贝伐单抗是一种抗血管内皮生长因子（VEGF）的单克隆抗体，对晚期结直肠癌（CRC）的联合治疗起着重要作用。然而，抵抗力仍然是限制贝伐单抗疗效的主要障碍，突显出识别抗血管生成疗法抵抗机制的重要性。本研究对与代谢过程和对贝伐单抗获得抵抗性相关的细胞外基质（ECM）生物物理性质进行了调查。对接受贝伐单抗联合治疗的20例CRC患者的肝转移前后治疗样本进行了评估，包括10例对治疗反应良好和10例对治疗反应不佳。结果表明，与对治疗反应良好的患者相比，对抗血管生成疗法不佳的患者的肝转移病灶中ECM沉积和高度激活的脂肪酸氧化（FAO）通路均升高。在小鼠肝转移CRC模型中，抗VEGF增加了CRC细胞中的ECM沉积和FAO，而FAO抑制剂etomoxir的治疗增强了抗血管生成疗法的疗效。肝星状细胞（HSCs）对结肠癌细胞中的基质刚度介导的FAO至关重要。基质刚度通过聚焦粘附激酶（FAK）/是的相关蛋白（YAP）通路激活了HSCs中的脂解作用，并且由HSCs分泌的游离脂肪酸被吸收为代谢底物，并激活结肠癌细胞中的FAO。通过FAK和YAP抑制抑制HSC脂解作用可以增强抗VEGF疗法的疗效。综上所述，这些结果表明贝伐单抗诱导的ECM重塑触发了结肠癌细胞与HSCs之间的脂质代谢相互作用。这种受肿瘤微环境调控的贝伐单抗抵抗性的代谢机制代表了逆转药物抵抗性的潜在治疗靶点。

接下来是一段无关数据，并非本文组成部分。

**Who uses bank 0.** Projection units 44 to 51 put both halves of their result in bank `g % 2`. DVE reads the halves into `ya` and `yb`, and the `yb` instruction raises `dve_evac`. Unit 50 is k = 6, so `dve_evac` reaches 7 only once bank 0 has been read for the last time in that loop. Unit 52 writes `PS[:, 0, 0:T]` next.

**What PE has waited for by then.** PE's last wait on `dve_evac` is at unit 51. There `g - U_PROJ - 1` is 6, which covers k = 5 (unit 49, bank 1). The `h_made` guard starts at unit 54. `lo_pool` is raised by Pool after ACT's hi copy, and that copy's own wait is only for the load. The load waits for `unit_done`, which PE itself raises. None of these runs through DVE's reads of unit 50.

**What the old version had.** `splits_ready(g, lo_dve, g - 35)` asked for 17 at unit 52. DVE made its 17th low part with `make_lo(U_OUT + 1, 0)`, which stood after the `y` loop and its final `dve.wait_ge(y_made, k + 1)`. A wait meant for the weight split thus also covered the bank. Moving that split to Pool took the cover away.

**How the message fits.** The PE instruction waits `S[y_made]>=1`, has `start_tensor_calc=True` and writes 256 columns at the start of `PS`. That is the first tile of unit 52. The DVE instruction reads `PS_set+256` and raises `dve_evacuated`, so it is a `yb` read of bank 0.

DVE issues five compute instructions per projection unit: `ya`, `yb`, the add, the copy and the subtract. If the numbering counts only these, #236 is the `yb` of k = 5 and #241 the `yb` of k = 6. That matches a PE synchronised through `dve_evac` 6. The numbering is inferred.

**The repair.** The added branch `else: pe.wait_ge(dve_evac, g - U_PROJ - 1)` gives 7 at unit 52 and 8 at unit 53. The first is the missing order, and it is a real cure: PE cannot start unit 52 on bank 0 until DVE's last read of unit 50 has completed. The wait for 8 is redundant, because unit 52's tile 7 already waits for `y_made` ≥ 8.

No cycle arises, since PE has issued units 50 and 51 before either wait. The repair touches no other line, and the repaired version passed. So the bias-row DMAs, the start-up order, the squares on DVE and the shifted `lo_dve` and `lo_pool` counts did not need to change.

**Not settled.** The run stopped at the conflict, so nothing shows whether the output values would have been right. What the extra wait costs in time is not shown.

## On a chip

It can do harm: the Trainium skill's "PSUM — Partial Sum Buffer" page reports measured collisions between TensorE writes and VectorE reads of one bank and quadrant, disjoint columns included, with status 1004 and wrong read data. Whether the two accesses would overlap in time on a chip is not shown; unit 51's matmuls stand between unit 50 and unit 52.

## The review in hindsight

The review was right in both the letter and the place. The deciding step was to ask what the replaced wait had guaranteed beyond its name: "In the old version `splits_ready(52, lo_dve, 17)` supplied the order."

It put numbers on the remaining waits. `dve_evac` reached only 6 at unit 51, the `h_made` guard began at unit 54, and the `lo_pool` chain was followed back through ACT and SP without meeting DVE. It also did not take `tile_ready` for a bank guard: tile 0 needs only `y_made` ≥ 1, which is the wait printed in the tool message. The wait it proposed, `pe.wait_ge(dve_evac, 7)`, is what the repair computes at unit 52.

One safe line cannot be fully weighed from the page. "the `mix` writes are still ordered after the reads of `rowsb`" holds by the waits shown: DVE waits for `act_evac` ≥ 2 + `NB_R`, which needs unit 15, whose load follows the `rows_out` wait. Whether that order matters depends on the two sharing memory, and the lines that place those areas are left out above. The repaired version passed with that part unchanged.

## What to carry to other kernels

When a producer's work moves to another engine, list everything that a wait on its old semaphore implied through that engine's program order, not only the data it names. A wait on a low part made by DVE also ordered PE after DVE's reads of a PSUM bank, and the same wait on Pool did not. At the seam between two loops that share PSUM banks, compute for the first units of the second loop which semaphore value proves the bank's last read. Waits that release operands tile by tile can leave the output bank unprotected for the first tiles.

Bevacizumab is an anti-vascular endothelial growth factor (VEGF) monoclonal antibody that plays an important role in the combination treatment of advanced colorectal cancer (CRC). However, resistance remains a major hurdle limiting bevacizumab efficacy, highlighting the importance of identifying mechanism of anti-angiogenic therapy resistance. Here, we investigated biophysical properties of the extracellular matrix (ECM) related to metabolic processes and acquired resistance to bevacizumab. Evaluation of paired pre- and post-treatment samples of liver metastases from 20 CRC patients treated with combination bevacizumab therapy, including 10 responders and 10 non-responders, indicated that ECM deposition in liver metastases and a highly activated fatty acid oxidation (FAO) pathway were elevated in non-responders after anti-angiogenic therapy compared to responders. In mouse models of liver metastatic CRC, anti-VEGF increased ECM deposition and FAO in CRC cells, and treatment with the FAO inhibitor etomoxir enhanced the efficacy of antiangiogenic therapy. Hepatic stellate cells (HSCs) were essential for matrix stiffness-mediated FAO in colon cancer cells. Matrix stiffness activated lipolysis in HSCs via the focal adhesion kinase (FAK)/yes-associated protein (YAP) pathway, and free fatty acids secreted by HSCs were absorbed as metabolic substrates and activated FAO in colon cancer cells. Suppressing HSC lipolysis using FAK and YAP inhibition enhanced the efficacy of anti-VEGF therapy. Together, these results indicate that bevacizumab-induced ECM remodeling triggers lipid metabolic crosstalk between colon cancer cells and HSCs. This metabolic mechanism of bevacizumab resistance mediated by the physical tumor microenvironment represents a potential therapeutic target for reversing drug resistance.